Triebwagenserie 1 - 3, 4 (A.G.St.B.)

Zur Eröffnung der Stubaitalbahn wurden die Triebwagen 1–3 beschafft und wegen der hohen Betriebs-Auslastung dann noch 1905 ein weiterer Triebwagen. Diese Triebwagen wurden mit Einphasenwechselstrommotoren (Winter-Eichberg-Motoren) für 2.500V, 42,5Hz, später dann 3.200V, 50Hz ausgerüstet. Aufgrund der speziellen Motorkonstruktion gab es vermehrt Probleme hinsichtlich der Störanfälligkeit dieser Motore und es ist auch stets ein erhöhter Wartungsaufwand angefallen. Dieser ging sogar soweit, dass man 1928 sämtliche Motoren tauschen musste. Im Laufe der Betriebszeit hat es dann noch mehrere Umbauten, vom Stromabnehmer bis hin zur Frontbeleuchtung gegeben. Der Triebwagen 3 wurde nach einem Unfall ausgemustert. Der Triebwagen 1 befindet sich seit 1984 im Bestand der Tiroler MuseumsBahnen und steht unter Denkmalschutz. Der Triebwagen 2 wurde aus Platzmangel an einen Interessenten abgegeben und der Triebwagen 4 ist weiterhin in einer Straßenbahnhalle der Innsbrucker Verkehrsbetriebe und Stubaitalbahn GmbH hinterstellt.

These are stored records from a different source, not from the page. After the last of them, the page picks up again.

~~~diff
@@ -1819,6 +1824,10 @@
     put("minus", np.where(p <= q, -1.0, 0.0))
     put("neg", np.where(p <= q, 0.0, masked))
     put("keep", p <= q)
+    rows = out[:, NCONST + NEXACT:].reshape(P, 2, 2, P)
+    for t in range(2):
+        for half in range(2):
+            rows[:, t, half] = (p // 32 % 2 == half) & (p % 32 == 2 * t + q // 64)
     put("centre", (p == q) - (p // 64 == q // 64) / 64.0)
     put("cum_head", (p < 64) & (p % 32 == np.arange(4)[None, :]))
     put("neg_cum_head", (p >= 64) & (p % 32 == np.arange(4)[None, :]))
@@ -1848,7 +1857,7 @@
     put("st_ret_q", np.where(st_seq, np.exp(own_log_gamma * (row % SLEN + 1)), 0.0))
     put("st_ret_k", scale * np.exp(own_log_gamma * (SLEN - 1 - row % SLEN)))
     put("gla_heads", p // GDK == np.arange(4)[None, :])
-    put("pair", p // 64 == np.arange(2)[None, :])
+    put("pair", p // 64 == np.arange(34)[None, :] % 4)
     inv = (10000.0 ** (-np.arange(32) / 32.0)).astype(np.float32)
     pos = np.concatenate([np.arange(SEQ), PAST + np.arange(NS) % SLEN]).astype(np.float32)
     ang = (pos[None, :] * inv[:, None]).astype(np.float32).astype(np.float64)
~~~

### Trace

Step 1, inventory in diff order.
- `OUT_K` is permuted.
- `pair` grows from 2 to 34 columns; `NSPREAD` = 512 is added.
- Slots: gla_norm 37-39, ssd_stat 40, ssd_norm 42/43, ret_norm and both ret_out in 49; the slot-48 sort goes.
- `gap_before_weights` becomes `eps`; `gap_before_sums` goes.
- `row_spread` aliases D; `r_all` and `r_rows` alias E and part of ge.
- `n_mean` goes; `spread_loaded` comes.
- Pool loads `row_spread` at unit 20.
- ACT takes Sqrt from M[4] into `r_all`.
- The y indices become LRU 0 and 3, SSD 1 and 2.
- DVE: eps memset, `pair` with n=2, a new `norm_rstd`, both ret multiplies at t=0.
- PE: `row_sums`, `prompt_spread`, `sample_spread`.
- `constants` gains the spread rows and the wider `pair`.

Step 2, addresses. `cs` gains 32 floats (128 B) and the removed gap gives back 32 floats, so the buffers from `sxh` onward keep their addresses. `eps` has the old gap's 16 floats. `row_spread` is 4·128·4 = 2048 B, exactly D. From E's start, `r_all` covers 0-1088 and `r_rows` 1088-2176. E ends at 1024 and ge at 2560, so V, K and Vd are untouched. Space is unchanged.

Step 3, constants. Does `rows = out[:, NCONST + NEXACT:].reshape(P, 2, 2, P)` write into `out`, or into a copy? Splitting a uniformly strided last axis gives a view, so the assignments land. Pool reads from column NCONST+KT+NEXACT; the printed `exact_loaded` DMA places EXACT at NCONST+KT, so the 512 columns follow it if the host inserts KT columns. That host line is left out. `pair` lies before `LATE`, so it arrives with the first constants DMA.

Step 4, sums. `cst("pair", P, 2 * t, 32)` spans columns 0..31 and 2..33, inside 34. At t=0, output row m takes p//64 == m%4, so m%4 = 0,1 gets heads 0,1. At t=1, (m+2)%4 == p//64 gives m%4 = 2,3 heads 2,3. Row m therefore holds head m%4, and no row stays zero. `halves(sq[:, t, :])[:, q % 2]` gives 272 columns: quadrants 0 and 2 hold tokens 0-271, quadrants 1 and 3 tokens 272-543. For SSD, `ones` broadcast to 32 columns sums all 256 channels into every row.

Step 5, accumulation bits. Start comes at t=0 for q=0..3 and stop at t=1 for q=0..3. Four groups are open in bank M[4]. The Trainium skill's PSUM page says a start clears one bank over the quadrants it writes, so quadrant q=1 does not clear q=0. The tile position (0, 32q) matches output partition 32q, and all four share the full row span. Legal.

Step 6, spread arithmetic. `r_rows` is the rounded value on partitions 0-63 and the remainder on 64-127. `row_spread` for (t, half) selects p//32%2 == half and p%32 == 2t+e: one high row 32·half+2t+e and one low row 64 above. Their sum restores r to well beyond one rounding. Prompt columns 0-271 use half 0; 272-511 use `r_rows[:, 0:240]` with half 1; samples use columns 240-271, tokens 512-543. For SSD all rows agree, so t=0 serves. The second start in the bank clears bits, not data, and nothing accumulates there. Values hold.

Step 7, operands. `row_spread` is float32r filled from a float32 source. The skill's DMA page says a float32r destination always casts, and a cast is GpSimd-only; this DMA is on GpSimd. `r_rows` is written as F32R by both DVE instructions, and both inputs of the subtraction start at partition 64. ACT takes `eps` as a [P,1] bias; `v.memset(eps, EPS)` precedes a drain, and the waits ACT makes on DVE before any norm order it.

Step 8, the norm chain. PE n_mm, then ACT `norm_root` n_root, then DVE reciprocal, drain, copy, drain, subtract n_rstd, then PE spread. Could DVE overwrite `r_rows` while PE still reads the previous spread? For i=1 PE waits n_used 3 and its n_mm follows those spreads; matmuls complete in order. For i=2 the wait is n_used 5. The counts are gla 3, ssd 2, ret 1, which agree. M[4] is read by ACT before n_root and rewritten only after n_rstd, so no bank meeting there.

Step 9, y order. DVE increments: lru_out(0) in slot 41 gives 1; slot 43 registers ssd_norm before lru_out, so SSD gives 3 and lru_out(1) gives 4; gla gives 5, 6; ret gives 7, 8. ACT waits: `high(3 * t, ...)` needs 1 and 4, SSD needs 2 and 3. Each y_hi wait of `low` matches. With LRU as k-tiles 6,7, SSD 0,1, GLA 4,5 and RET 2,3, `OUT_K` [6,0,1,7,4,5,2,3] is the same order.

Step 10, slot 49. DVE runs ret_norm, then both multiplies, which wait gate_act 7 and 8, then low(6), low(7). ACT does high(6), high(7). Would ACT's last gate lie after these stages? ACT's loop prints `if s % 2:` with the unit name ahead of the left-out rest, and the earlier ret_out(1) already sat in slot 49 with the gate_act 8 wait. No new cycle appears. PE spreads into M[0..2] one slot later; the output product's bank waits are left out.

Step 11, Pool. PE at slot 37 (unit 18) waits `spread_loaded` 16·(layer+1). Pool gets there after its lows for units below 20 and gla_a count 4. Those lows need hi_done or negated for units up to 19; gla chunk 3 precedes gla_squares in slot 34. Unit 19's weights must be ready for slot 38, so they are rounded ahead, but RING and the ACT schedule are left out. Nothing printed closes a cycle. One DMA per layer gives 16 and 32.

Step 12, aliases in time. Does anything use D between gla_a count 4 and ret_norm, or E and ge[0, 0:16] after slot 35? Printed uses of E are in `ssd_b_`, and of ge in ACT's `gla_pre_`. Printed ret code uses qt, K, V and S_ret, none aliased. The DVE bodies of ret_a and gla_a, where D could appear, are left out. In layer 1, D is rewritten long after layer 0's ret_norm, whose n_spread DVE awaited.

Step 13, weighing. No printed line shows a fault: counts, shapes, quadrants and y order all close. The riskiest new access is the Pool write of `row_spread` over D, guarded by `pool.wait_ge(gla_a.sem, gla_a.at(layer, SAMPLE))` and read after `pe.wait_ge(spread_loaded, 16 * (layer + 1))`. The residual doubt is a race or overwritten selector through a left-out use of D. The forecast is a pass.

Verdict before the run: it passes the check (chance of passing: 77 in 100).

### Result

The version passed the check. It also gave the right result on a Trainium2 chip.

Anlässlich des 100-Jahr Jubiläums der Stubaitalbahn wurde vom ESV-Innsbruck (Sektion Philatelie) auch eine Sonderbriefmarke herausgegeben. Damit ist die Stubaitalbahn nun auch in die Reihen der Bahnen aufgenommen, die es zu philatelistischen Ehren gebracht hat.

Folgende Fahrzeuge dieser Type befinden sich bei den Tiroler MuseumsBahnen:

Triebwagen 1

Nummer 1
Gesellschaft A.G.St.B
Baujahr 1904
Außerdienststellung 1983
Hersteller el. Teiler A.E.G.
Hersteller mech. Teile Grazer Waggonfabrik
Leergewicht 20,5t
Länge über Kupplung 11.400mm
Achsformel Bo'Bo'
Achsstand 2.000mm
Drehzapfenabstand ?
Sitz/Stehplätze 38/28
Motortyp WE 2
Fahrdrahtspannung 3000V
Leistung 4x29,5kW
an TMB 1983
derzeitiger Zustand betriebsfähig
Erscheinungsbild Letztzustand (1983)
restauriert von/bis 2004

Aufarbeitung Triebwagen 1

Der Triebwagen 1 ist nach gründlicher äußerlicher Aufarbeitung (Neulackierung) anlässlich des 100-Jahr-Jubiläums der Stubaitalbahn als Schauobjekt in der Museumsremise für Besucher zugänglich. Den vorgenannten Triebwagen wieder mit eigener Kraft, jetzt allerdings unter 750V, DC, zu betreiben, erscheint derzeit aus Kostengründen, denkmalschutzrechtlichen und eisenbahnrechtlichen Gründen nicht realisierbar.